▸ WHAT IS NEEDED:
Please return every line of the records that contains the word "which".

▸ DATA EXTRACTS:

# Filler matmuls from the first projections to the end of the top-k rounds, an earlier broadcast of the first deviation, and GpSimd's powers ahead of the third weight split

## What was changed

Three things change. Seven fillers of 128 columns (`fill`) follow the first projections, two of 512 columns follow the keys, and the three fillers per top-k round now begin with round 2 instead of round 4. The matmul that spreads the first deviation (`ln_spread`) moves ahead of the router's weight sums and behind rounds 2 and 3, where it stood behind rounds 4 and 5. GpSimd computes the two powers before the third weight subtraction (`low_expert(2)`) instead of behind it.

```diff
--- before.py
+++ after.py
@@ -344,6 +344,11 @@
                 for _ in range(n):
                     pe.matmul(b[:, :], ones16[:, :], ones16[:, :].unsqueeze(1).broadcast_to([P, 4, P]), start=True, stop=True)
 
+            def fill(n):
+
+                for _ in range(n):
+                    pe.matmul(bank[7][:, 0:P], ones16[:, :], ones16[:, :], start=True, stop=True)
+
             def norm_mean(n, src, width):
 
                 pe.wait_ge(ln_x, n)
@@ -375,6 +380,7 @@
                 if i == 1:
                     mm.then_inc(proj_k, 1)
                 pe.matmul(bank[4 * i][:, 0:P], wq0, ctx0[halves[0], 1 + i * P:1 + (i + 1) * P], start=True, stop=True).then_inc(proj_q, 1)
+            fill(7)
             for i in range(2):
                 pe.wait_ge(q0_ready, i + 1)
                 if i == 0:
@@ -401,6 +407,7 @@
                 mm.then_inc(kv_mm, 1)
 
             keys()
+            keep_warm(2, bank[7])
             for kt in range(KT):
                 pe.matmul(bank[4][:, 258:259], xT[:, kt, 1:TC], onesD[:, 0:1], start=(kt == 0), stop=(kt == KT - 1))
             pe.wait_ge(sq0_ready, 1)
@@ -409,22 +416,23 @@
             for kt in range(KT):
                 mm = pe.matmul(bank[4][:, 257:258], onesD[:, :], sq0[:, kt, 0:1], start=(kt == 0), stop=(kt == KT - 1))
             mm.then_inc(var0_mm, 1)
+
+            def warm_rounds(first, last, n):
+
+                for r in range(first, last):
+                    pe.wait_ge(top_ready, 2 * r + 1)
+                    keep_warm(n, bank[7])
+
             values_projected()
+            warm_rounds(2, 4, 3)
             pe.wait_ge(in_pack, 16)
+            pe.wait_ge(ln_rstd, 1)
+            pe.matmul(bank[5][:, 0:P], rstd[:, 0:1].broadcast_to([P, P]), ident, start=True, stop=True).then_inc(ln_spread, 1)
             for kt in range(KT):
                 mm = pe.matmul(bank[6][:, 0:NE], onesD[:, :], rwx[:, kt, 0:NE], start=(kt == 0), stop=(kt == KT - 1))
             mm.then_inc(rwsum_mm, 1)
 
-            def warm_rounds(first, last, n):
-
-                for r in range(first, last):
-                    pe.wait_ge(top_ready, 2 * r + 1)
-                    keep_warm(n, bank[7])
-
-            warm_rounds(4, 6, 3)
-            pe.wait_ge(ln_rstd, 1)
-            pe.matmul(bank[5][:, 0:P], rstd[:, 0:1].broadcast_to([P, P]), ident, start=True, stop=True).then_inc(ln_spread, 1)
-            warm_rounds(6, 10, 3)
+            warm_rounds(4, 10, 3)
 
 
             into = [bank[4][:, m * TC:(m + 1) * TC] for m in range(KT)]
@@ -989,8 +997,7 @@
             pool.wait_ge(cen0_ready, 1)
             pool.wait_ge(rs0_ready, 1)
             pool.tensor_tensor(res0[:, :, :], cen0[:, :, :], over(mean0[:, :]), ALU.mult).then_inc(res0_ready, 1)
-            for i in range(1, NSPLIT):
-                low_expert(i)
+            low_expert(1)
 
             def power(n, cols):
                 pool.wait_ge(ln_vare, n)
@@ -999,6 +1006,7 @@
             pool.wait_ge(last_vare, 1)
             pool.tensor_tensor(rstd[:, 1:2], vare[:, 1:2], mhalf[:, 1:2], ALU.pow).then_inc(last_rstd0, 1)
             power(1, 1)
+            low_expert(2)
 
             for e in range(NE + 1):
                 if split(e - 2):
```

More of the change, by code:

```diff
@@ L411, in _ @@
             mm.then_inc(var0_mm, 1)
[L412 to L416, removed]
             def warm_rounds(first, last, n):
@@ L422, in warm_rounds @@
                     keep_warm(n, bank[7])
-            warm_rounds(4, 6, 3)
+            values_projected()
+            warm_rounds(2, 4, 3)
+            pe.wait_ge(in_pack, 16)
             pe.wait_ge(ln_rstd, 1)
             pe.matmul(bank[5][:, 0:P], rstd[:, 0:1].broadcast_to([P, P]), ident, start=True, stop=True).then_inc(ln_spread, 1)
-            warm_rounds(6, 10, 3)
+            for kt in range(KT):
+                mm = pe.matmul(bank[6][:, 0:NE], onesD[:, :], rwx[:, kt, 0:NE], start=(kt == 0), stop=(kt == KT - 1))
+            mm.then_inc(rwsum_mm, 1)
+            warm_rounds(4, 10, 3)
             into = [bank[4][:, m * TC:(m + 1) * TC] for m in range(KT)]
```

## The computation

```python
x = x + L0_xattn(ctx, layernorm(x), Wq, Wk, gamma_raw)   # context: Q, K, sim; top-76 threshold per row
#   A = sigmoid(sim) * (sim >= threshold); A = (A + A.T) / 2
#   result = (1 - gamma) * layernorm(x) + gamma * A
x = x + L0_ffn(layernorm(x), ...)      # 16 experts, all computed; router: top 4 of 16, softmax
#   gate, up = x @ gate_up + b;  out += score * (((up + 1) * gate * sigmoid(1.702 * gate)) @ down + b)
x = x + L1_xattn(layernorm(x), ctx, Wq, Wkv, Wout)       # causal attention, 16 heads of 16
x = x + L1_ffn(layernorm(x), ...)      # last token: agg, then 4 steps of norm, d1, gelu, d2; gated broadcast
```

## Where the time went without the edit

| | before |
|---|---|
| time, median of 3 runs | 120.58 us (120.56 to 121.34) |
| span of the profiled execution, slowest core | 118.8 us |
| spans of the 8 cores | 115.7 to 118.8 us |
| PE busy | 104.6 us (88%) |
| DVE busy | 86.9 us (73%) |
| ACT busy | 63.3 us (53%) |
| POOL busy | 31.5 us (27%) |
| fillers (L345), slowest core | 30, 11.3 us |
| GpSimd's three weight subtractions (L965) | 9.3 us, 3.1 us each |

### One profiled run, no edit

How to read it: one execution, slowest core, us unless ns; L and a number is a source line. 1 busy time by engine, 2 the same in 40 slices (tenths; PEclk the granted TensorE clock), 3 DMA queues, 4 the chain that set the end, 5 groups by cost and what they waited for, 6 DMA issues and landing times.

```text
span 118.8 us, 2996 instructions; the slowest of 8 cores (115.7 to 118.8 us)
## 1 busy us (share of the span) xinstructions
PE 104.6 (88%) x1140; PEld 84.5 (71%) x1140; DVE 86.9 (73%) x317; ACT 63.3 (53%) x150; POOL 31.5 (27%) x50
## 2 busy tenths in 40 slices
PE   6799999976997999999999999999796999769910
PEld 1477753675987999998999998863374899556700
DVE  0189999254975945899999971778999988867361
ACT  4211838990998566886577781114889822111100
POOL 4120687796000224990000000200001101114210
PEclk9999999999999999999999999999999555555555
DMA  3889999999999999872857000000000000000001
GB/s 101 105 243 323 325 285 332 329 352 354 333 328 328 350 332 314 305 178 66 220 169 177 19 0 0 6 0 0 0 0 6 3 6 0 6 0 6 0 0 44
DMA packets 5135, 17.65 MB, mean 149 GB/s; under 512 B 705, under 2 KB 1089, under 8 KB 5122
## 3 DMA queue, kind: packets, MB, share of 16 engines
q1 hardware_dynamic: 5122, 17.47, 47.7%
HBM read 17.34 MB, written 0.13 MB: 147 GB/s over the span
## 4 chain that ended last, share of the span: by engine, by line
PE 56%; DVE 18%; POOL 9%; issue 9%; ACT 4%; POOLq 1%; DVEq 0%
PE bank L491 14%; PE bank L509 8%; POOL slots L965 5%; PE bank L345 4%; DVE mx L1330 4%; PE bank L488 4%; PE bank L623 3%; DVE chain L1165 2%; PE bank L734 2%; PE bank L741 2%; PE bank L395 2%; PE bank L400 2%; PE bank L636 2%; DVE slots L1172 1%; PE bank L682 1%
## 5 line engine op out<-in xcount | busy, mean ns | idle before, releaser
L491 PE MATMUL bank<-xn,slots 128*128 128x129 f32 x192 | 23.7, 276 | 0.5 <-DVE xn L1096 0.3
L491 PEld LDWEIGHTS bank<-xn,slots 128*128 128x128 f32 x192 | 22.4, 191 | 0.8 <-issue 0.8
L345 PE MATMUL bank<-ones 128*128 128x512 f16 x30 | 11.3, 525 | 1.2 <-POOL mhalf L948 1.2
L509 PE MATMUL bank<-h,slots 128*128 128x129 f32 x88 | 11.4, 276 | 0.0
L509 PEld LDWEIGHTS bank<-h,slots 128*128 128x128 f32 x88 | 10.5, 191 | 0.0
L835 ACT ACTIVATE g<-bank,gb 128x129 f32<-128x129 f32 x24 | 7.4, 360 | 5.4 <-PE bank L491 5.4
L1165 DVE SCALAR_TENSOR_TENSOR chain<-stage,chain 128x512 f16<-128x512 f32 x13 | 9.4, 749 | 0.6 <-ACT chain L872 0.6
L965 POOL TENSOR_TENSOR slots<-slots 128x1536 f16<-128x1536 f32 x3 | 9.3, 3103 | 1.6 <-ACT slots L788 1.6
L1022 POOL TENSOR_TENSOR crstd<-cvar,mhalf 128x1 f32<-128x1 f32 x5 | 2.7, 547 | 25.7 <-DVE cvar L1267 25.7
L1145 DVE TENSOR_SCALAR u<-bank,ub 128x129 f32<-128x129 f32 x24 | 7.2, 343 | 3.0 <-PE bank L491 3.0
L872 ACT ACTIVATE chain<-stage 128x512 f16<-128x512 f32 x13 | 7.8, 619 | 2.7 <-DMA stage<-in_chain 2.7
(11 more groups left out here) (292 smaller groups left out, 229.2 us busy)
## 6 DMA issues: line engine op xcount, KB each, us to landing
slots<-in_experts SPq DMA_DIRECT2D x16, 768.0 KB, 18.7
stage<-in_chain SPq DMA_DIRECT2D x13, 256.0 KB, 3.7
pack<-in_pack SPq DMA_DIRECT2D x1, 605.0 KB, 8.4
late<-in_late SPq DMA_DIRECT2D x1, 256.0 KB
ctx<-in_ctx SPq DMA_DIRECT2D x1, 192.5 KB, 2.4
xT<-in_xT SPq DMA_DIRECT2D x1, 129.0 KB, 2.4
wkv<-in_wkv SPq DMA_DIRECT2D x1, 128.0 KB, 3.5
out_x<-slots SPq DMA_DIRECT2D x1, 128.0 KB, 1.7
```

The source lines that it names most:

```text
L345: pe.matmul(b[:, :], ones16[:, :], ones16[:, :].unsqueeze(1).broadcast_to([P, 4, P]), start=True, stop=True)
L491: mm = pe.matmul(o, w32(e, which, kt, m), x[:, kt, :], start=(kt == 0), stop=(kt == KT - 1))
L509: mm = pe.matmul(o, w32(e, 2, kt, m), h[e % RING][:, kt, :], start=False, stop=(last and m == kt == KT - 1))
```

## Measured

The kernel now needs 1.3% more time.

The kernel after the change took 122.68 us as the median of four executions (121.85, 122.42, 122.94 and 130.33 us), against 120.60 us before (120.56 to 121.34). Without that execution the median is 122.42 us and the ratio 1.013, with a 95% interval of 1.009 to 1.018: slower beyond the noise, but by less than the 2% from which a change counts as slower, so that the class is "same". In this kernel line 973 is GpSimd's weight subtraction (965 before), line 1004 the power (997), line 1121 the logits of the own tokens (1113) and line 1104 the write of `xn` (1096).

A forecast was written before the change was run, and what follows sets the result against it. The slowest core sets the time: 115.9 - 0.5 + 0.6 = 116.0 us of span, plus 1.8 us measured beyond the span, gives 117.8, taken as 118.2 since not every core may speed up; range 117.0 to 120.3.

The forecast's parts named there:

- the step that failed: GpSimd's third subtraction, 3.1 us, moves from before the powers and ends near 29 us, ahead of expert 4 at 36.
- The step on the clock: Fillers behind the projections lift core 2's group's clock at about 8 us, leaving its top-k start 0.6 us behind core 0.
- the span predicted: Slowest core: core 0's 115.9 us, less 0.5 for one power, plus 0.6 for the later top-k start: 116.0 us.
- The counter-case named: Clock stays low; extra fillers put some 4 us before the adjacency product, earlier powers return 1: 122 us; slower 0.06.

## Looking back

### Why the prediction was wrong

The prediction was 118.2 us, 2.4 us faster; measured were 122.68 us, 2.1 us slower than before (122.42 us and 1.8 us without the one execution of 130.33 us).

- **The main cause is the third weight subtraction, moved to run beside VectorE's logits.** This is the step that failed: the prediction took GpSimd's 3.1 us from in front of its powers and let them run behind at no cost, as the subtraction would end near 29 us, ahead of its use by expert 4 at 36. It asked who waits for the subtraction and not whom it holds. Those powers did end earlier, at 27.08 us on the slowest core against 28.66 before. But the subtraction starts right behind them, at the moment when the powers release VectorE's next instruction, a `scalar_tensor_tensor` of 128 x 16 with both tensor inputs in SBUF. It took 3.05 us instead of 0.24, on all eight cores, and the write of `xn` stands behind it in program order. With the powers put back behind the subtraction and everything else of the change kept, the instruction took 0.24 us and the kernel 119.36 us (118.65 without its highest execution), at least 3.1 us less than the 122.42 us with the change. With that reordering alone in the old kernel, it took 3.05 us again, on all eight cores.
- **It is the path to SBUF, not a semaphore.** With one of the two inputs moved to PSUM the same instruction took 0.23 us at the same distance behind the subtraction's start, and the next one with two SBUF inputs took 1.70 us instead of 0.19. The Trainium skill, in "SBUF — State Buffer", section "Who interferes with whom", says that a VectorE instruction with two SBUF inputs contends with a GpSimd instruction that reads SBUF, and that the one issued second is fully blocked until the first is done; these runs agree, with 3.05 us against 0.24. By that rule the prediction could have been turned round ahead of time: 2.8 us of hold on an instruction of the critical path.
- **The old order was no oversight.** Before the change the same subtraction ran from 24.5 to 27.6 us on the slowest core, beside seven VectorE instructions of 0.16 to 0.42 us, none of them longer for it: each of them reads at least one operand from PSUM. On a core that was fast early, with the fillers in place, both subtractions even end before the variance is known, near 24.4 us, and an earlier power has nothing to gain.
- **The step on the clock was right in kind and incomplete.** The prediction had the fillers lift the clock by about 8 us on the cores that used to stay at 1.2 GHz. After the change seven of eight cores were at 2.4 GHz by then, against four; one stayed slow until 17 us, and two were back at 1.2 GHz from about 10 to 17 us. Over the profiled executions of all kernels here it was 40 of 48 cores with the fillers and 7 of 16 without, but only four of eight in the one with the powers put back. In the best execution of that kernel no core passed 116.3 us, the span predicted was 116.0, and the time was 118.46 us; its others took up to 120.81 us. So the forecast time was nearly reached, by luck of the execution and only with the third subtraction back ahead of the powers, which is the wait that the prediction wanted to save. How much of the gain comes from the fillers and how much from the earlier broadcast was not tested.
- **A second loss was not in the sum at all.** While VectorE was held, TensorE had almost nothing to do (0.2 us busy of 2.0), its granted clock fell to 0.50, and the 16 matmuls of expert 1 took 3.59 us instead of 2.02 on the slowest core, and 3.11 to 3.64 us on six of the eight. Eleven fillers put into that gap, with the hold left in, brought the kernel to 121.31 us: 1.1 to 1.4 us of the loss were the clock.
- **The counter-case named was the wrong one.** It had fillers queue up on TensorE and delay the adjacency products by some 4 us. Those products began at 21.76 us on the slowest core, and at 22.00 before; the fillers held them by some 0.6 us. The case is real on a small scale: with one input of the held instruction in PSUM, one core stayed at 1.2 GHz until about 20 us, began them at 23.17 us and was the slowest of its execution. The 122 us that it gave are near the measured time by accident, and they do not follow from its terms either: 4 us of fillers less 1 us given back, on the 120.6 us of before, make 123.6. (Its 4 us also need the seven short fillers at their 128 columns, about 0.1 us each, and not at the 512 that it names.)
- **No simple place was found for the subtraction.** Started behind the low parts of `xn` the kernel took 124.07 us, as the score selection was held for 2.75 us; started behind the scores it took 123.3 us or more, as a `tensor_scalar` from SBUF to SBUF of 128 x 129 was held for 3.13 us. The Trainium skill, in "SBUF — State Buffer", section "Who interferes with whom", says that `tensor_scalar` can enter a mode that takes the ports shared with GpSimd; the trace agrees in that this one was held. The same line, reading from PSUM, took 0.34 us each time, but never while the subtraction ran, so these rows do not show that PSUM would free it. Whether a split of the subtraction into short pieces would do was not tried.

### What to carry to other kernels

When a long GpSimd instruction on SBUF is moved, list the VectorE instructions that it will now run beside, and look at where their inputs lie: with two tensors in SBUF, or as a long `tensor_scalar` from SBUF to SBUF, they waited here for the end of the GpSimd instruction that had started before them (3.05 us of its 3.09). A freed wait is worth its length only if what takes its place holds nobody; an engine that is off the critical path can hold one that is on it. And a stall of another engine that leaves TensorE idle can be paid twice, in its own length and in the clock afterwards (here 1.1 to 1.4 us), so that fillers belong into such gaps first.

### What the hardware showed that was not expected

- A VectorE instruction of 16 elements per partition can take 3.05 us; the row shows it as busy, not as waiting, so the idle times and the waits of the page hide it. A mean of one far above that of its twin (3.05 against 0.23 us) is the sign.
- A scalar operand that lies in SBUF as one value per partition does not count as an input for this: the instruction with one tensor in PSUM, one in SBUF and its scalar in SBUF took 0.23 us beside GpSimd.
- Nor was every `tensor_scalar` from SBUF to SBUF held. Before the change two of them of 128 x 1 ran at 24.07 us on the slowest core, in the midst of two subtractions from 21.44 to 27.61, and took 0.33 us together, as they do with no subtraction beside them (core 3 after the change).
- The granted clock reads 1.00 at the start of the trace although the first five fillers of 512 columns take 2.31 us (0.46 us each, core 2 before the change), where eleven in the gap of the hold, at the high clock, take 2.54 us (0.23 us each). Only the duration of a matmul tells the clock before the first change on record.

▸ EXERCISE ANSWER:
L491: mm = pe.matmul(o, w32(e, which, kt, m), x[:, kt, :], start=(kt == 0), stop=(kt == KT - 1))
The kernel after the change took 122.68 us as the median of four executions (121.85, 122.42, 122.94 and 130.33 us), against 120.60 us before (120.56 to 121.34). Without that execution the median is 122.42 us and the ratio 1.013, with a 95% interval of 1.009 to 1.018: slower beyond the noise, but by less than the 2% from which a change counts as slower, so that the class is "same". In this kernel line 973 is GpSimd's weight subtraction (965 before), line 1004 the power (997), line 1121 the logits of the own tokens (1113) and line 1104 the write of `xn` (1096).
- **The step on the clock was right in kind and incomplete.** The prediction had the fillers lift the clock by about 8 us on the cores that used to stay at 1.2 GHz. After the change seven of eight cores were at 2.4 GHz by then, against four; one stayed slow until 17 us, and two were back at 1.2 GHz from about 10 to 17 us. Over the profiled executions of all kernels here it was 40 of 48 cores with the fillers and 7 of 16 without, but only four of eight in the one with the powers put back. In the best execution of that kernel no core passed 116.3 us, the span predicted was 116.0, and the time was 118.46 us; its others took up to 120.81 us. So the forecast time was nearly reached, by luck of the execution and only with the third subtraction back ahead of the powers, which is the wait that the prediction wanted to save. How much of the gain comes from the fillers and how much from the earlier broadcast was not tested.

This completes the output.